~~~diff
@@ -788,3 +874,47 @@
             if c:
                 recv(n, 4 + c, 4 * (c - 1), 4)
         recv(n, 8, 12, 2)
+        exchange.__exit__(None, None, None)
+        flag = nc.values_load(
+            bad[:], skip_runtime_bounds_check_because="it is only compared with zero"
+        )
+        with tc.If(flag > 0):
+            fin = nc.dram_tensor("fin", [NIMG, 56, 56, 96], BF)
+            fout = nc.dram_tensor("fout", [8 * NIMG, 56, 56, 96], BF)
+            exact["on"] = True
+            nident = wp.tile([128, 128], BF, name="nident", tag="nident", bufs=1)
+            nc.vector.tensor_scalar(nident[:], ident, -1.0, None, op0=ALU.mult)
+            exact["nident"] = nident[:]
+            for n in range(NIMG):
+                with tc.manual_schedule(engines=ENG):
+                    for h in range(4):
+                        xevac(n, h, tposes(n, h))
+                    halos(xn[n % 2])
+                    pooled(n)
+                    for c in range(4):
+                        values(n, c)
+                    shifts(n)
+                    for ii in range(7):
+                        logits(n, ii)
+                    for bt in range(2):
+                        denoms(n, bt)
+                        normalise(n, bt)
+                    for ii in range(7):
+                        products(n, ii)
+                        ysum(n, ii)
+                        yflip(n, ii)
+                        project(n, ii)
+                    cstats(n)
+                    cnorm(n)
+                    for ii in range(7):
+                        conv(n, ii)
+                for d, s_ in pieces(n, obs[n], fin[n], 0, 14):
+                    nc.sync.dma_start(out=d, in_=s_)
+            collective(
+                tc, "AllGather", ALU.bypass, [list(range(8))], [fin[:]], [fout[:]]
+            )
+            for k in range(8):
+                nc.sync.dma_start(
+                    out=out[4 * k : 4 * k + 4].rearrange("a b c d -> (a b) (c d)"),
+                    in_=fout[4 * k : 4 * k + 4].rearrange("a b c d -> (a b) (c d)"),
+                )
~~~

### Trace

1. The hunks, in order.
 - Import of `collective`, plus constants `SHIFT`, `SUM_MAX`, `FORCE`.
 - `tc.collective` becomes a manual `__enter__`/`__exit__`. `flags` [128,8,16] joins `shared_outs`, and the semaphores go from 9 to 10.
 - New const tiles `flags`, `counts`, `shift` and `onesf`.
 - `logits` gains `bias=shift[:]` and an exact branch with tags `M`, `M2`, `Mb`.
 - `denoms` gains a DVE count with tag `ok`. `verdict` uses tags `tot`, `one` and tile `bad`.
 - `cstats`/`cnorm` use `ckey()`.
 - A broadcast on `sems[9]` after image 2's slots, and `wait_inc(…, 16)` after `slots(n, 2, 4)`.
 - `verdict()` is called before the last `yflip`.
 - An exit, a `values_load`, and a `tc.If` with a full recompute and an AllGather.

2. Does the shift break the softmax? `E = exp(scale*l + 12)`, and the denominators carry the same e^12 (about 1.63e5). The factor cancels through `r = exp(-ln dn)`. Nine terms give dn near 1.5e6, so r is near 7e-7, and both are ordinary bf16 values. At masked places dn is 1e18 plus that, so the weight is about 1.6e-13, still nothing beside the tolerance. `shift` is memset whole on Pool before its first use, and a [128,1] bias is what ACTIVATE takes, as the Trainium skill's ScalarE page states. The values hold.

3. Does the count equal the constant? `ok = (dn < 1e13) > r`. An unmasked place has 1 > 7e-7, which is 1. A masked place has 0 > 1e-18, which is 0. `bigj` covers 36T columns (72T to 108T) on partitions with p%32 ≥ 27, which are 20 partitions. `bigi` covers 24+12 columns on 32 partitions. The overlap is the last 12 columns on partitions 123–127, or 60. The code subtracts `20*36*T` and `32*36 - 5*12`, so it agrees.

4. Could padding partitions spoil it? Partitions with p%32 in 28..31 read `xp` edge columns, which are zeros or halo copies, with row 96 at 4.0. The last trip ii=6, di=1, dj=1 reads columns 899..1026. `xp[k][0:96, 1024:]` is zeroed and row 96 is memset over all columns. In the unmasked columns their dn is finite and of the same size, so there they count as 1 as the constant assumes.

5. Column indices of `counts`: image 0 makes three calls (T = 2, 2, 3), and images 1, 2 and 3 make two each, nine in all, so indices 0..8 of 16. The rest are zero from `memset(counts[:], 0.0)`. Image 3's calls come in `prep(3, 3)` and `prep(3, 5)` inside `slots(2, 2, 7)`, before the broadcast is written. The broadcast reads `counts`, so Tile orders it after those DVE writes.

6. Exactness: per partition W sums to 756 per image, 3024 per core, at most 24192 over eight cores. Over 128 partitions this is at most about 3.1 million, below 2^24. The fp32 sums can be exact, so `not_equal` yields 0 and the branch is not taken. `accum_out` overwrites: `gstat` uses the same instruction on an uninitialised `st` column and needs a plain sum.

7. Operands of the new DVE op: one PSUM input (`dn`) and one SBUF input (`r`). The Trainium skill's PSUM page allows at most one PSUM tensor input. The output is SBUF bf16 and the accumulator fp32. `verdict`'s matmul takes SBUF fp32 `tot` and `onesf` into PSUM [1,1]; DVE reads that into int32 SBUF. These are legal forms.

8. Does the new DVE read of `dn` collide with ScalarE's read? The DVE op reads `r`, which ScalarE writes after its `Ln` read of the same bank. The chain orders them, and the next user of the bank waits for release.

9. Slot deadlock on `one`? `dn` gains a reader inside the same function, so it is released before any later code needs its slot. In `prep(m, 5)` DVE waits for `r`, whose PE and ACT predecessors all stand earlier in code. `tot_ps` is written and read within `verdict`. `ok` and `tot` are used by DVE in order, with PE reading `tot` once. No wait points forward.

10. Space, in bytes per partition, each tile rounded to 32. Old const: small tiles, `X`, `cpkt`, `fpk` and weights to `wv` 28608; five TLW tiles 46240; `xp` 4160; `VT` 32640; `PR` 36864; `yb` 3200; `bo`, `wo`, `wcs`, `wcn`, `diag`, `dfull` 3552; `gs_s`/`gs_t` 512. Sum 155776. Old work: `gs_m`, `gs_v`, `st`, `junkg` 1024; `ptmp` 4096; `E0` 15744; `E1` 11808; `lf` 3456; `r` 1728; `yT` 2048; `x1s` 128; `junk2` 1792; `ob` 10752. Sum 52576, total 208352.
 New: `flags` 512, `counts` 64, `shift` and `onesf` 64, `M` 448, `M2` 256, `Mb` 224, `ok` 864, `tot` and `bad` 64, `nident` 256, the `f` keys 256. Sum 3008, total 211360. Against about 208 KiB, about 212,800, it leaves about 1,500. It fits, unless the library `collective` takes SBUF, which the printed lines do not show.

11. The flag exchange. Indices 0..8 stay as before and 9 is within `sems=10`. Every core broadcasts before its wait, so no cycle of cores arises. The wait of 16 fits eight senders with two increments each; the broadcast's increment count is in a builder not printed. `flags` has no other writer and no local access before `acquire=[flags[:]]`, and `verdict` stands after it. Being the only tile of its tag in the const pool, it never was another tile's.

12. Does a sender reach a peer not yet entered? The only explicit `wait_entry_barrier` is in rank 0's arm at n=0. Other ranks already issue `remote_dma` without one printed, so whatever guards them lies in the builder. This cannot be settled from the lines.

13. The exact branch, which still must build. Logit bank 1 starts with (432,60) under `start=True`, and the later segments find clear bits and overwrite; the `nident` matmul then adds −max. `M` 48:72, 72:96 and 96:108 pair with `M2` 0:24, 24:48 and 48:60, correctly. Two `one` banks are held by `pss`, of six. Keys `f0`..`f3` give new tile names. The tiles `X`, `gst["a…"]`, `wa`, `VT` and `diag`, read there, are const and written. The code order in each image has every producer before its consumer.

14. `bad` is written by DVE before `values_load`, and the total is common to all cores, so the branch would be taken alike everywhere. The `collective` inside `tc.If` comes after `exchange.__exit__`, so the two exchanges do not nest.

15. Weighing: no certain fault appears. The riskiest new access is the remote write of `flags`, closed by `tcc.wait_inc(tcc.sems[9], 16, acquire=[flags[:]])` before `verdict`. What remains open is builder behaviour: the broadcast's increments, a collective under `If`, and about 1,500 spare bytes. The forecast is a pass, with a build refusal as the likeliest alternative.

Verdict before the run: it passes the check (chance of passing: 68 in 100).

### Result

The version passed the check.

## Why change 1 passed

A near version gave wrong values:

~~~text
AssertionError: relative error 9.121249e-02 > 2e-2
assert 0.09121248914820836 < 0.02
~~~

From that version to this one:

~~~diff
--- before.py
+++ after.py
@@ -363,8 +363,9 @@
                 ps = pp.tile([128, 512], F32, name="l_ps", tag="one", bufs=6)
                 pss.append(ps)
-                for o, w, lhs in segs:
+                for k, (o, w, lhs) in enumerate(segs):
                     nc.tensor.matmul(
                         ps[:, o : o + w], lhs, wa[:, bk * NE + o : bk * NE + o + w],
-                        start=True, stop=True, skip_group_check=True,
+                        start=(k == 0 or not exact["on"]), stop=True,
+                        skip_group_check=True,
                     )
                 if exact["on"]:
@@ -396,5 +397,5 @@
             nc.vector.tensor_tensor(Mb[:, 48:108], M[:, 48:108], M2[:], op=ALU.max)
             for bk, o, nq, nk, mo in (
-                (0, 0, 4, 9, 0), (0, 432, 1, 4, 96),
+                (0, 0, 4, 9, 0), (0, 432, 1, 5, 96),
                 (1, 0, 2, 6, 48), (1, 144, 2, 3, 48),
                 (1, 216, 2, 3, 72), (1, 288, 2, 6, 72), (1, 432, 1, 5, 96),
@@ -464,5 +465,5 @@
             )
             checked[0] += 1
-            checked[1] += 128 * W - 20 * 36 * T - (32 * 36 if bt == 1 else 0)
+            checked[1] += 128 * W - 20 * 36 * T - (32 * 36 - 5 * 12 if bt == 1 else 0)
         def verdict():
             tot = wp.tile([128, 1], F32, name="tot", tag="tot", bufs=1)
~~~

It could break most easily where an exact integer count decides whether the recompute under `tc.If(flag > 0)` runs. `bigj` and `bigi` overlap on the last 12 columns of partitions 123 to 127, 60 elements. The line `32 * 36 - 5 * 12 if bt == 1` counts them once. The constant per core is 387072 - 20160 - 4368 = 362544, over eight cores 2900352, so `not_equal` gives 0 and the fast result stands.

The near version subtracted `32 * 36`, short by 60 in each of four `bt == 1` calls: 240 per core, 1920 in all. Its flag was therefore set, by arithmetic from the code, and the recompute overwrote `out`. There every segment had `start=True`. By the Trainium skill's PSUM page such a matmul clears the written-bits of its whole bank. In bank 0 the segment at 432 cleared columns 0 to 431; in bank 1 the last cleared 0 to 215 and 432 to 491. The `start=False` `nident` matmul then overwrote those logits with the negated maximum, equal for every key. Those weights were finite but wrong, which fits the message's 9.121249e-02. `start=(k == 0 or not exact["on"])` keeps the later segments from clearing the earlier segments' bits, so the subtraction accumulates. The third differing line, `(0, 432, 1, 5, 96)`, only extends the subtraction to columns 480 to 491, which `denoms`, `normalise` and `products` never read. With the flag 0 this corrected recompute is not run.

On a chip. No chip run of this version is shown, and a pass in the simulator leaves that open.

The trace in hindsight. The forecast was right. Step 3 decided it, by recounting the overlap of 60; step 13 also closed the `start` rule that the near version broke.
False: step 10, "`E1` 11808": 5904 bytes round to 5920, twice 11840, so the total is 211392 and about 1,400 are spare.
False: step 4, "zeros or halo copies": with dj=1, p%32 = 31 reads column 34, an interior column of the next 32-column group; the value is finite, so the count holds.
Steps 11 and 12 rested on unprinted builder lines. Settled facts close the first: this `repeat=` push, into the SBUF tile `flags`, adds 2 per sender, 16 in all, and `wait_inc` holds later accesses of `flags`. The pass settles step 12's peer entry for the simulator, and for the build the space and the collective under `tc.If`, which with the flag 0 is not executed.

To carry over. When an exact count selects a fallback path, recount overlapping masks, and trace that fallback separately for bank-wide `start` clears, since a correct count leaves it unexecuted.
....................
#### EXERCISE DIRECTIONS:
From the listing above, return the lines starting at the one with "8. Does the" and ending at the one with "12. Does a sender", both kept, exactly as they appear and nothing more.

#### RESPONSE TO THE EXERCISE:
8. Does the new DVE read of `dn` collide with ScalarE's read? The DVE op reads `r`, which ScalarE writes after its `Ln` read of the same bank. The chain orders them, and the next user of the bank waits for release.

9. Slot deadlock on `one`? `dn` gains a reader inside the same function, so it is released before any later code needs its slot. In `prep(m, 5)` DVE waits for `r`, whose PE and ACT predecessors all stand earlier in code. `tot_ps` is written and read within `verdict`. `ok` and `tot` are used by DVE in order, with PE reading `tot` once. No wait points forward.

10. Space, in bytes per partition, each tile rounded to 32. Old const: small tiles, `X`, `cpkt`, `fpk` and weights to `wv` 28608; five TLW tiles 46240; `xp` 4160; `VT` 32640; `PR` 36864; `yb` 3200; `bo`, `wo`, `wcs`, `wcn`, `diag`, `dfull` 3552; `gs_s`/`gs_t` 512. Sum 155776. Old work: `gs_m`, `gs_v`, `st`, `junkg` 1024; `ptmp` 4096; `E0` 15744; `E1` 11808; `lf` 3456; `r` 1728; `yT` 2048; `x1s` 128; `junk2` 1792; `ob` 10752. Sum 52576, total 208352.
 New: `flags` 512, `counts` 64, `shift` and `onesf` 64, `M` 448, `M2` 256, `Mb` 224, `ok` 864, `tot` and `bad` 64, `nident` 256, the `f` keys 256. Sum 3008, total 211360. Against about 208 KiB, about 212,800, it leaves about 1,500. It fits, unless the library `collective` takes SBUF, which the printed lines do not show.

11. The flag exchange. Indices 0..8 stay as before and 9 is within `sems=10`. Every core broadcasts before its wait, so no cycle of cores arises. The wait of 16 fits eight senders with two increments each; the broadcast's increment count is in a builder not printed. `flags` has no other writer and no local access before `acquire=[flags[:]]`, and `verdict` stands after it. Being the only tile of its tag in the const pool, it never was another tile's.

12. Does a sender reach a peer not yet entered? The only explicit `wait_entry_barrier` is in rank 0's arm at n=0. Other ranks already issue `remote_dma` without one printed, so whatever guards them lies in the builder. This cannot be settled from the lines.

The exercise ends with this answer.